BookmarkSubscribeRSS Feed
☑ This topic is solved. Need further help from the community? Please sign in and ask a new question.
cgates
Obsidian | Level 7
I have a query that works fine, but it takes hours to run because of how much data it pulls in (like past 7 years of data). There is a new restriction being imposed stating that any queries on this database will be killed after 30 minutes of runtime - no exceptions. So now I have to find a way to still pull all of the data I need but in 30 minute (or less) increments.

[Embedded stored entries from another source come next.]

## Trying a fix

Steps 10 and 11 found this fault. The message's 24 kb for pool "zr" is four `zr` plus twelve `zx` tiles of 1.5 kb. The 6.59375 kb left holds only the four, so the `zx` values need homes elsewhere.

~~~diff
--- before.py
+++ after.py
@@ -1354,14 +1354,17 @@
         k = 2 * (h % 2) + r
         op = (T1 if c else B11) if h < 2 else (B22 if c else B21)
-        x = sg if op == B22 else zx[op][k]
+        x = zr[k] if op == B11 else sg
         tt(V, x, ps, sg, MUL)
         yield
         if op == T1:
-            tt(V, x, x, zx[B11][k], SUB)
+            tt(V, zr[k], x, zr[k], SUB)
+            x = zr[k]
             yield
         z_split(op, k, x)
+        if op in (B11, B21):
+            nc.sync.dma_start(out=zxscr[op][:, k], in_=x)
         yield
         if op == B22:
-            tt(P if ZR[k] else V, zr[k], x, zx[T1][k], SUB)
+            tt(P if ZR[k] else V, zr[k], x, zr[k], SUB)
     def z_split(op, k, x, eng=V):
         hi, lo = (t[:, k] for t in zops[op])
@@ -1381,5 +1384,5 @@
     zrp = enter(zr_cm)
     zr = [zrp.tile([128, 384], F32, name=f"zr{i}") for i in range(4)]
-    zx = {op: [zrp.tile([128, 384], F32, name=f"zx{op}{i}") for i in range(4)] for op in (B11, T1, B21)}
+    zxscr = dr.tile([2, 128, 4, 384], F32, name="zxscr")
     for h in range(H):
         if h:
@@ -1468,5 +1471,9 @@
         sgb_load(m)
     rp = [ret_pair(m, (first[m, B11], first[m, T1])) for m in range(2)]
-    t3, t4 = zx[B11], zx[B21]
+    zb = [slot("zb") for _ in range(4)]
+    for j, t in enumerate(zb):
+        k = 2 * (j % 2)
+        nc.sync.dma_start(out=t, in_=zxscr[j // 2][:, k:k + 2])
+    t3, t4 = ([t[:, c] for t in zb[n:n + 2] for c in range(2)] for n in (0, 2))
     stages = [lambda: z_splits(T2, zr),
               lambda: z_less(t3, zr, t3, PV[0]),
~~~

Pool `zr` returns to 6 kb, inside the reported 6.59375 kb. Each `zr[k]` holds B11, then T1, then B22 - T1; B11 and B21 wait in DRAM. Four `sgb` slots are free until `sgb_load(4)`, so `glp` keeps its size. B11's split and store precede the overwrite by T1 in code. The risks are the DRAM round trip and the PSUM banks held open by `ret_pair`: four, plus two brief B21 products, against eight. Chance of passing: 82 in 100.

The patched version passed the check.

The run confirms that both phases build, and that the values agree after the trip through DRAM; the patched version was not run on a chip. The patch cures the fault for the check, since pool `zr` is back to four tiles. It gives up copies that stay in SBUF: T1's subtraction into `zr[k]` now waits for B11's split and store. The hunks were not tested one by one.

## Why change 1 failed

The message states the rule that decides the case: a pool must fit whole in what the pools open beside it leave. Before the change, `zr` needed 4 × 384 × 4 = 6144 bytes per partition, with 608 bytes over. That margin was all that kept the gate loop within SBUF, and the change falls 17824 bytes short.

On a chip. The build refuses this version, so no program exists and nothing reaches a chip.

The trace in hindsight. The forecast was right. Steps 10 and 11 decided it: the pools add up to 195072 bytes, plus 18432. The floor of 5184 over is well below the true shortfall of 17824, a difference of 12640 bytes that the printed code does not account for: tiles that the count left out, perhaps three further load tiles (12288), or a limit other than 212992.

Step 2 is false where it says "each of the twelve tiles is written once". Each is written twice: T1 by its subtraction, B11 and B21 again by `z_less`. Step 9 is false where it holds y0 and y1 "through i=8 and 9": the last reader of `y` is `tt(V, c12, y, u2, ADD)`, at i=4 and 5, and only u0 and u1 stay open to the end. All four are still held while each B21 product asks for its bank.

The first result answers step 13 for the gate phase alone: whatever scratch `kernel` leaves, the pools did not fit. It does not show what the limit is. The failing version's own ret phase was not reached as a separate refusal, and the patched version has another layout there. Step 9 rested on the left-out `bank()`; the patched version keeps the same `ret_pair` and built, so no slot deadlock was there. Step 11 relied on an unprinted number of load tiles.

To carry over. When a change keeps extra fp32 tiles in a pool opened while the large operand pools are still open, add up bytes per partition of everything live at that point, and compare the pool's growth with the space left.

The most rudimentary way I can think to do this is to have separate queries for each year (with the hope that only pulling one year of data takes less than 30 min to run - this isnt guaranteed though so I might have to run every 6 month queries). EX. A query for 2020, another for 2021, another for 2022, and so forth. But I’m wondering if there’s a more eloquent/efficient way to write this with a loop that doesn’t require me to hard code the dates whether they’re every 6 months or every year. Basing it on runtime would be best since that is where the restriction is taking place. The hard part would be if I could get it to iterate based on time, the next run would have to know where the previous run stopped to it could append onto the previous dataset.

Any help is appreciated!

This is how the query is currently pulled:
PROC SQL;
CONNECT TO SQLSVR(DATABASE=DB, USER=MYID, PASSWORD=PASS READBUFF=1000);

CREATE TABLE RECORDPULL AS
SELECT * FROM CONNECTION TO SQLSVR
(SELECT *
FROM MYDATABASE
WHERE ADD_DT <= ‘2023-12-31’);

QUIT;
1 ACCEPTED SOLUTION

Accepted Solutions
Patrick
Opal | Level 21

You could try something like done in below sample code that pulls data from the DB in yearly or monthly slices. 

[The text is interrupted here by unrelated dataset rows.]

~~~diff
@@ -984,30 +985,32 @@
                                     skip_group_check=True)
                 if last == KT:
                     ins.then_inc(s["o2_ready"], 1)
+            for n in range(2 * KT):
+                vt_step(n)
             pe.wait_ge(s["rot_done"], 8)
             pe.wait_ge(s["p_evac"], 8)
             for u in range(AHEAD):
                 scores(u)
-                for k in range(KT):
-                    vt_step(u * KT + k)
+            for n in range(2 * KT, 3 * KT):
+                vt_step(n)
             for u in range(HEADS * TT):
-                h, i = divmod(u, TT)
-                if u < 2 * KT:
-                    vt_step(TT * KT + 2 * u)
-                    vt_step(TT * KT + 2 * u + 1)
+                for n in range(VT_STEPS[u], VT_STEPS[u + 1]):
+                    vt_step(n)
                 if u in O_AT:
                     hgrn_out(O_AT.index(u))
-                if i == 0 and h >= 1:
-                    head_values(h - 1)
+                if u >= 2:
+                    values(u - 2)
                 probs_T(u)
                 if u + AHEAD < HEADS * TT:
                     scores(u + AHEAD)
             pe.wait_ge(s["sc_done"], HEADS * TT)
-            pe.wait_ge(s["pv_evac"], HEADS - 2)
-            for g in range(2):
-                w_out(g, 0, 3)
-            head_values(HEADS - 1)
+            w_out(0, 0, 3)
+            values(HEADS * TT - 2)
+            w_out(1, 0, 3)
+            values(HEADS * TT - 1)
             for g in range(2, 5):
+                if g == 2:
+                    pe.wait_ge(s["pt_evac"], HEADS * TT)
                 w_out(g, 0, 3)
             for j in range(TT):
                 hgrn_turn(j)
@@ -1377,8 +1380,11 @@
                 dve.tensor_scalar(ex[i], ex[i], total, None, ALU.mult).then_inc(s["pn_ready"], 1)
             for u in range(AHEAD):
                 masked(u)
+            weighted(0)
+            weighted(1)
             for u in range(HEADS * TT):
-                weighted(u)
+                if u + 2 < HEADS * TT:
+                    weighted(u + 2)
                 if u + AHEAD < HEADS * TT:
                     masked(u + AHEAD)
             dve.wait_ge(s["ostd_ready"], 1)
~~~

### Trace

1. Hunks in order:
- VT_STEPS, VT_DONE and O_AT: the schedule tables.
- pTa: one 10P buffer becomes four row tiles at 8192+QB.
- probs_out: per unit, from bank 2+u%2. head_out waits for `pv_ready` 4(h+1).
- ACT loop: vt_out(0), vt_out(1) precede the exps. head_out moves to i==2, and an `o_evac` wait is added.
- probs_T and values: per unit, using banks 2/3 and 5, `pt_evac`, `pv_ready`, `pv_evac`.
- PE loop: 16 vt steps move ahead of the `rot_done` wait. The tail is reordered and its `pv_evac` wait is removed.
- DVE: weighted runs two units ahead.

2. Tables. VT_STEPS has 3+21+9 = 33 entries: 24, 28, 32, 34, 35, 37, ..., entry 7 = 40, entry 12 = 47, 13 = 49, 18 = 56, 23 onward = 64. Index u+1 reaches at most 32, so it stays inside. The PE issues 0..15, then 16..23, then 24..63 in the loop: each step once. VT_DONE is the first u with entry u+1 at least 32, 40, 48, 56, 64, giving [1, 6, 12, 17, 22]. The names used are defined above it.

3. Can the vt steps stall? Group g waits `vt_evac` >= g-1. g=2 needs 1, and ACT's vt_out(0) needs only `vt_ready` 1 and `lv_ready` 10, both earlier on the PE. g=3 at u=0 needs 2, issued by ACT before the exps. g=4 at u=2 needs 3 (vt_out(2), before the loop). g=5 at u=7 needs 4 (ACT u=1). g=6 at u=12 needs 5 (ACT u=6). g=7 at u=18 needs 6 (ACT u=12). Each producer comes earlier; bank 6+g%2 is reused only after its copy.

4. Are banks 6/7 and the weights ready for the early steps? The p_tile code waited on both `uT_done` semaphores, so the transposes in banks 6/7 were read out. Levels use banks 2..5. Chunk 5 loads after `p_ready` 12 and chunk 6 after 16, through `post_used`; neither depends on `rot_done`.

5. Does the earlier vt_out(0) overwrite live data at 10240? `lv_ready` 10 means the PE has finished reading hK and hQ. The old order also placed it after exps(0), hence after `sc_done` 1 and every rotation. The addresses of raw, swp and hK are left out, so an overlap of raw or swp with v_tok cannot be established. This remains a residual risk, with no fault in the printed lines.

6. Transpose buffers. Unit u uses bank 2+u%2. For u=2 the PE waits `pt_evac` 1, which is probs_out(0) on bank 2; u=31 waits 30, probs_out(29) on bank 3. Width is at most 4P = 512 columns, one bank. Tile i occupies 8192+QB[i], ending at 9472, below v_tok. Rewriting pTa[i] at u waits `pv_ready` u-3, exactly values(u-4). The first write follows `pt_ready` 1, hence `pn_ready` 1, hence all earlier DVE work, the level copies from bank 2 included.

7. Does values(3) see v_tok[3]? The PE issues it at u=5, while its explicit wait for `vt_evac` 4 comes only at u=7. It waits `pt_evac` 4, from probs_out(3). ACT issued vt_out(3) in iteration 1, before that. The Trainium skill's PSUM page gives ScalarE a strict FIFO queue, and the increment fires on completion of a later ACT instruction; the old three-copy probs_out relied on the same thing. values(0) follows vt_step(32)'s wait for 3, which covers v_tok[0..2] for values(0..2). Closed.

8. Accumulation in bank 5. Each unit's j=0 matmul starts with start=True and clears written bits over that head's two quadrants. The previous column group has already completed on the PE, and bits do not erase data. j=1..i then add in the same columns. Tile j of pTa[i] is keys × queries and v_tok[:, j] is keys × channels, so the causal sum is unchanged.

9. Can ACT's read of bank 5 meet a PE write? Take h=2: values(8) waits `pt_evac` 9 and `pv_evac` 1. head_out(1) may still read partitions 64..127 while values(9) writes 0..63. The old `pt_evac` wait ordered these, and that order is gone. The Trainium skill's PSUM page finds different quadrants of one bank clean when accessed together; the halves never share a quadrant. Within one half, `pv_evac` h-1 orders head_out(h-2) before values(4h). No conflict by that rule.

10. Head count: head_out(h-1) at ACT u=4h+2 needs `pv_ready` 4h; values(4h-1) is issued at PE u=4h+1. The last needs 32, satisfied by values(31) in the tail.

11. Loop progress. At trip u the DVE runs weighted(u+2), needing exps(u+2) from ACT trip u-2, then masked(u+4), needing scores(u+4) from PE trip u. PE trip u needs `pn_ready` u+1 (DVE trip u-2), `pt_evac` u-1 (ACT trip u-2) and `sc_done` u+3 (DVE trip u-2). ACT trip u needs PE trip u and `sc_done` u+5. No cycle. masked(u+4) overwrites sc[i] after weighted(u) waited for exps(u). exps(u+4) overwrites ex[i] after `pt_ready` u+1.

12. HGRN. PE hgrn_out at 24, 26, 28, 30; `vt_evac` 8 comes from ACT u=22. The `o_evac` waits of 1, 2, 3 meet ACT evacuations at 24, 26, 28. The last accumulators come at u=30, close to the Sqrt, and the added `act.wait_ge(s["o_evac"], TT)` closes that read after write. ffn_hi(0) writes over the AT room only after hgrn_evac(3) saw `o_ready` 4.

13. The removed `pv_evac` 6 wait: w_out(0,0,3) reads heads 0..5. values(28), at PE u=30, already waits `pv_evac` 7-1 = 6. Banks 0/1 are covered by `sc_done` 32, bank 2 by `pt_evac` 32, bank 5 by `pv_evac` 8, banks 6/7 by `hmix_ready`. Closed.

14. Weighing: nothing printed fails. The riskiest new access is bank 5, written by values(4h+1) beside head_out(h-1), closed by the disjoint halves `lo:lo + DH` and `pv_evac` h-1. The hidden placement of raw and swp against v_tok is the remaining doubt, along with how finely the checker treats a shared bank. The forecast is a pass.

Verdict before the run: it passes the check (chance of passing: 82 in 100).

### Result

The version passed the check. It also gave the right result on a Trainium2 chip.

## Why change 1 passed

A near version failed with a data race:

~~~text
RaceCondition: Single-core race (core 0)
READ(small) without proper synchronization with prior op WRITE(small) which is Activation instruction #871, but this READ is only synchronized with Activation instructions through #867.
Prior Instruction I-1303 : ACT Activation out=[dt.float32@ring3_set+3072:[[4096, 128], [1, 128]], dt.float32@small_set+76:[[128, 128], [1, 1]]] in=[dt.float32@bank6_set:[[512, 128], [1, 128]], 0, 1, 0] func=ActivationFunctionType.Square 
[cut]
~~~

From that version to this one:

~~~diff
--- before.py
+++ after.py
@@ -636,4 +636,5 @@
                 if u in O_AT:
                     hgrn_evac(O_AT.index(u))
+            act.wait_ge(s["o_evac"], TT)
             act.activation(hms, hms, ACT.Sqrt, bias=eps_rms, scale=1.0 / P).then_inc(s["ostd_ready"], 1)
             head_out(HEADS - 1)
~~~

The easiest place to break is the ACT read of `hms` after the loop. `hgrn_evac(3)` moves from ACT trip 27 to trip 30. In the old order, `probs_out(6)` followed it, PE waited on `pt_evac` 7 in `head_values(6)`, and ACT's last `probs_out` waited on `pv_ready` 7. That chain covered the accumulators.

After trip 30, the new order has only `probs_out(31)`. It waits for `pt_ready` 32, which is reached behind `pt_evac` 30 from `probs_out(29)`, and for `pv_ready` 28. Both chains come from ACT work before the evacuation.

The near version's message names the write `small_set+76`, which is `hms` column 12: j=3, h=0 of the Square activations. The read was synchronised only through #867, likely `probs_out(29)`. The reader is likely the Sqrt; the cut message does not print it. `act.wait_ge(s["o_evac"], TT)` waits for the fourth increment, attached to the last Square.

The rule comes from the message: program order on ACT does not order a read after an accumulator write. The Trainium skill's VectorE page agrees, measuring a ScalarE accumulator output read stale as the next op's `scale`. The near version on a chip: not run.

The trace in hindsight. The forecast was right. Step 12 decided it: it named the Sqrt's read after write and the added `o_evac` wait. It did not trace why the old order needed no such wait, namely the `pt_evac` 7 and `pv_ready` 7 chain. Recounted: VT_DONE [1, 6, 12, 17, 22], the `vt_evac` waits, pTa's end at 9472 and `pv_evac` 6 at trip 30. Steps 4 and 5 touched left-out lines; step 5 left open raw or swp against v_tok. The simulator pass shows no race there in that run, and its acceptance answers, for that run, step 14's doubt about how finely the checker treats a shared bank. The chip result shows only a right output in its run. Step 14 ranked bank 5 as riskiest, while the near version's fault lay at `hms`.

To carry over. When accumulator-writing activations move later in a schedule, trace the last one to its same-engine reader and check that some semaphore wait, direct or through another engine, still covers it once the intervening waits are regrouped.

The code assumes that the SQL Server variable ADD_DT is of type DATE. If it's datetime then you would need to amend the code accordingly.

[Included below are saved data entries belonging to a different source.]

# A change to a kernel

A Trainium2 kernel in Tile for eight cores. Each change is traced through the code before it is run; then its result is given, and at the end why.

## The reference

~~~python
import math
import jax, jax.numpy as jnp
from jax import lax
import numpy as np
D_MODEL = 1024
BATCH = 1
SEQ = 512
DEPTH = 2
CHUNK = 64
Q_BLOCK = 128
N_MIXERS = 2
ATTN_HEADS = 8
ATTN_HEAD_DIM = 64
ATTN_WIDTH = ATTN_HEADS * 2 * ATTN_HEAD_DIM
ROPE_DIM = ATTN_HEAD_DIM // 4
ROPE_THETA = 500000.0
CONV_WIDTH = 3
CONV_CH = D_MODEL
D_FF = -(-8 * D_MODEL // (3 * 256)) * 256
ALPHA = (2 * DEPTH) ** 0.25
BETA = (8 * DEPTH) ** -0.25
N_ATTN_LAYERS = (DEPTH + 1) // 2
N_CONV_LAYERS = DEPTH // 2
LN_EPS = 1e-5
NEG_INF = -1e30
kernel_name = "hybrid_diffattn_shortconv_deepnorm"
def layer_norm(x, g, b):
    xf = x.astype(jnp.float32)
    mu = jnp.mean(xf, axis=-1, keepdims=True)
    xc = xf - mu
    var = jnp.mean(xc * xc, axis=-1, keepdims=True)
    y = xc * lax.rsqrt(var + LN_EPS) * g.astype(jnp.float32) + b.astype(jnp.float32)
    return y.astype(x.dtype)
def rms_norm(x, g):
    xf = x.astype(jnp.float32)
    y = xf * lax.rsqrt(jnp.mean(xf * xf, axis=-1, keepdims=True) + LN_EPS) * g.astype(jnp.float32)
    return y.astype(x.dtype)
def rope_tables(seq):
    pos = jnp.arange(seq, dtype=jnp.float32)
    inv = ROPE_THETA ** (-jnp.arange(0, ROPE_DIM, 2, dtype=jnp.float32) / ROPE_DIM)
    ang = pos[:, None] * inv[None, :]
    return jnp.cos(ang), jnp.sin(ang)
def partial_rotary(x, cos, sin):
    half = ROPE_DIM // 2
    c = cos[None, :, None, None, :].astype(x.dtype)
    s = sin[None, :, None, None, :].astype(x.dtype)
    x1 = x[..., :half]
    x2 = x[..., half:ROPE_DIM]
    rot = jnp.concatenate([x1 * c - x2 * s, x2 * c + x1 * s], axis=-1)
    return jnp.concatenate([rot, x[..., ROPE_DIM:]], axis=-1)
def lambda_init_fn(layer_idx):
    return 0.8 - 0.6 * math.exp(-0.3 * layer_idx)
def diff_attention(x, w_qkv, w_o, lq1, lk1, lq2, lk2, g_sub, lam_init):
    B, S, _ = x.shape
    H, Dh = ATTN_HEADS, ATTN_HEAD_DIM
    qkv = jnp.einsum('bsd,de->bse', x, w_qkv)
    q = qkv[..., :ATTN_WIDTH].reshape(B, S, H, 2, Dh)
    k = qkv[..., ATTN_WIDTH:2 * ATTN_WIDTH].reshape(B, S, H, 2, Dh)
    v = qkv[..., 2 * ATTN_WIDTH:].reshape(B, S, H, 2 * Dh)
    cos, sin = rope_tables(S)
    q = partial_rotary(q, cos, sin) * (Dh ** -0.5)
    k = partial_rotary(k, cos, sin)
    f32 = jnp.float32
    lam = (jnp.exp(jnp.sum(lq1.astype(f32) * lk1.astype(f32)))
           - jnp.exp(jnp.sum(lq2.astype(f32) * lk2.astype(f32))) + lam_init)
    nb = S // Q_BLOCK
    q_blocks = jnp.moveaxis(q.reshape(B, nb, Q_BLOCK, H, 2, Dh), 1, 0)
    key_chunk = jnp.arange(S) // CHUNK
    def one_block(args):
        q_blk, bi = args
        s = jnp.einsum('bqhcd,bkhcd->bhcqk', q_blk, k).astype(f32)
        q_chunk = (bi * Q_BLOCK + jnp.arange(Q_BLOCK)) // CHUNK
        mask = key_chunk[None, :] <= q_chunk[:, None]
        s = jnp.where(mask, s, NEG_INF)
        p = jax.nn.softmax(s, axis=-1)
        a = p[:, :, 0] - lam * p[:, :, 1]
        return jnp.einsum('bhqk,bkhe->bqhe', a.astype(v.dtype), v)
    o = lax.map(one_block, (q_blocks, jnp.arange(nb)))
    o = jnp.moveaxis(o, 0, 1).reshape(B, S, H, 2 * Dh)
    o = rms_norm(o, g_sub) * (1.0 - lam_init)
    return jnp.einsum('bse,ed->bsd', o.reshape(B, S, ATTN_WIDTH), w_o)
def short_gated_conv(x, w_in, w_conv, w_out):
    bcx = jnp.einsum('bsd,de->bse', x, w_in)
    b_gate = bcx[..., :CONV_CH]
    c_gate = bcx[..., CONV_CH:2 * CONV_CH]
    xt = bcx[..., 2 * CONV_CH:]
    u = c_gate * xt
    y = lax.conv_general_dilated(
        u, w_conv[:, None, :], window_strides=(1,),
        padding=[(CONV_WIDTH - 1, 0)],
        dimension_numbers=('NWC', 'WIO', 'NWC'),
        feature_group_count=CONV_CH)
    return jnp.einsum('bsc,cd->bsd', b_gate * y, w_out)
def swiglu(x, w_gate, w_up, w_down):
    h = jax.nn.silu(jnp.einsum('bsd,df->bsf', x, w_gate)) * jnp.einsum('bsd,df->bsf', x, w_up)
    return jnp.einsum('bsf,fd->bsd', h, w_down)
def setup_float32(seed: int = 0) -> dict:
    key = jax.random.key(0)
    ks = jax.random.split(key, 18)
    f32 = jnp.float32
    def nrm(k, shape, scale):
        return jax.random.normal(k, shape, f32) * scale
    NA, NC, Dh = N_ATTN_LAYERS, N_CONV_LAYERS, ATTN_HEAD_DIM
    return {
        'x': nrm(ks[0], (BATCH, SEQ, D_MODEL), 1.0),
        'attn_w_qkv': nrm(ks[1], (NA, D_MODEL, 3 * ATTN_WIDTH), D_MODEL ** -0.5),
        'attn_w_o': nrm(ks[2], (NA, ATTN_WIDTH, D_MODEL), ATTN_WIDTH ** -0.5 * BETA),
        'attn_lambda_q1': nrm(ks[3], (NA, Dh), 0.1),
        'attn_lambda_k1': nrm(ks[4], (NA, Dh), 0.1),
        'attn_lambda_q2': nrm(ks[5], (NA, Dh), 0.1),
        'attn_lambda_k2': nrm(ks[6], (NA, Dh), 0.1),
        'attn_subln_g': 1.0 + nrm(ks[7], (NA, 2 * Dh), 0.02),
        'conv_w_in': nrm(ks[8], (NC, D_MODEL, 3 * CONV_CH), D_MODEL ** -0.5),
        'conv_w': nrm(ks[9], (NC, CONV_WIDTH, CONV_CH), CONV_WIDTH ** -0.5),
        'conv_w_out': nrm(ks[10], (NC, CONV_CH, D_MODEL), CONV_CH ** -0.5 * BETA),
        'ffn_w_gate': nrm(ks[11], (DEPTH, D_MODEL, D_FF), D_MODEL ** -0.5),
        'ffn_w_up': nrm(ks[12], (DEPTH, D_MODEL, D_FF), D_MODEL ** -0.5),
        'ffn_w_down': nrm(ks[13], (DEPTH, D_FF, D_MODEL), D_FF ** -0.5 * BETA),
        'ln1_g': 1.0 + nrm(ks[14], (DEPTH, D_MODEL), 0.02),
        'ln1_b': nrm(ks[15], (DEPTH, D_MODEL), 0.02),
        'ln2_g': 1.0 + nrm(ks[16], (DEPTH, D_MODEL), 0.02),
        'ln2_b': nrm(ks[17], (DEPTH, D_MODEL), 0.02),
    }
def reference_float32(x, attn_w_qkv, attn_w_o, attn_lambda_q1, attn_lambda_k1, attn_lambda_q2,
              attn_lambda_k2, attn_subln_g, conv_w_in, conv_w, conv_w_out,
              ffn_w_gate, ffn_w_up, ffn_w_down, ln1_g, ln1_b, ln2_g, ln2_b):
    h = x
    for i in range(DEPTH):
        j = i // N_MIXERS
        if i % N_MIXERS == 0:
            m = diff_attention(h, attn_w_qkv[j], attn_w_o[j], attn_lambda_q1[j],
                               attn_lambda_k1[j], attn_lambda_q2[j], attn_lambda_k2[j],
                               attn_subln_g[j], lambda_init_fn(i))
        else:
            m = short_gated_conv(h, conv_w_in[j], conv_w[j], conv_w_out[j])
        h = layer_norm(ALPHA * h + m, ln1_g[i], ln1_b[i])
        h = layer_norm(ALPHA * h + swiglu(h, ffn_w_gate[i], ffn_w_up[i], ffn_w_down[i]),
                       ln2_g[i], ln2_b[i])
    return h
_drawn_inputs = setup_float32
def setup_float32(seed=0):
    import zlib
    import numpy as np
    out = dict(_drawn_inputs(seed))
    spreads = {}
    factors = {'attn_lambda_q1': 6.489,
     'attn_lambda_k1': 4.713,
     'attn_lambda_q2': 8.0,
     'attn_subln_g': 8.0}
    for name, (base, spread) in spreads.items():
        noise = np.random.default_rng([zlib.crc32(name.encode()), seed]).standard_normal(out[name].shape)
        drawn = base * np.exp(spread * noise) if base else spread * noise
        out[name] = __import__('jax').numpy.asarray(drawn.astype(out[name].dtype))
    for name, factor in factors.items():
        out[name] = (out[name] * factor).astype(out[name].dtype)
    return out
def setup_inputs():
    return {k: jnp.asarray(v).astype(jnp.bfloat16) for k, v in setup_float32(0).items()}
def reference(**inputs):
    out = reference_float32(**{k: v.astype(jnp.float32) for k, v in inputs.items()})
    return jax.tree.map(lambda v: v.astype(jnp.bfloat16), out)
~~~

If your SQL is as simple as shared then I'd be using Proc Append and try if increasing the readbuff value increases performance. If using a SQL then potentially just using the default could perform best.

Below code creates monthly or yearly SAS tables because this allows to easily add more data (dates) at a later time or if something falls over to only re-run for the failed date periods.

%macro slices(source_tbl,start_dt, end_dt,interval=year,target_tbl=want,replace=YES);

  %local start stop end lib tbl;

  %let end  =%sysfunc(putn("&end_dt"d,f16. -l));
  %let start=&start_dt;
  %let lib=%scan(work.&target_tbl,-2);

  %do i=0 %to 1000;

    %let stop =%sysfunc(intnx(&interval,"&start_dt"d,&i,e));
    %let stop =%sysfunc(min(&stop,&end),date9.);

    %let tbl=%scan(work.&target_tbl,-1);
    %if %upcase(&interval)=YEAR %then %let tbl=&tbl._&interval._%sysfunc(putn("&start"d,year4. -l));
    %else 
    %if %upcase(&interval)=MONTH %then %let tbl=&tbl._&interval._%sysfunc(putn("&start"d,yymmn6. -l));

    %if not %sysfunc(exist(&lib..&tbl)) or %upcase(&replace)=YES %then
      %do;
        proc datasets lib=&lib nolist nowarn;
          delete &tbl;
          run;
          append data=&source_tbl base=&lib..&tbl;
            where ADD_DT between "&start"d and "&stop"d;
          run;
        quit;
      %end;
    %if %sysfunc(putn("&stop"d,f16. -l))=&end %then %goto exit;
    %let start=%sysfunc(intnx(&interval,"&start_dt"d,%eval(&i+1),b),date9.);
  %end;
  %exit:;

%mend;

View solution in original post

11 REPLIES 11
Sajid01
Meteorite | Level 14

Hello
Your query, if it is as posted, would be pulling all the data earlier than the specified date.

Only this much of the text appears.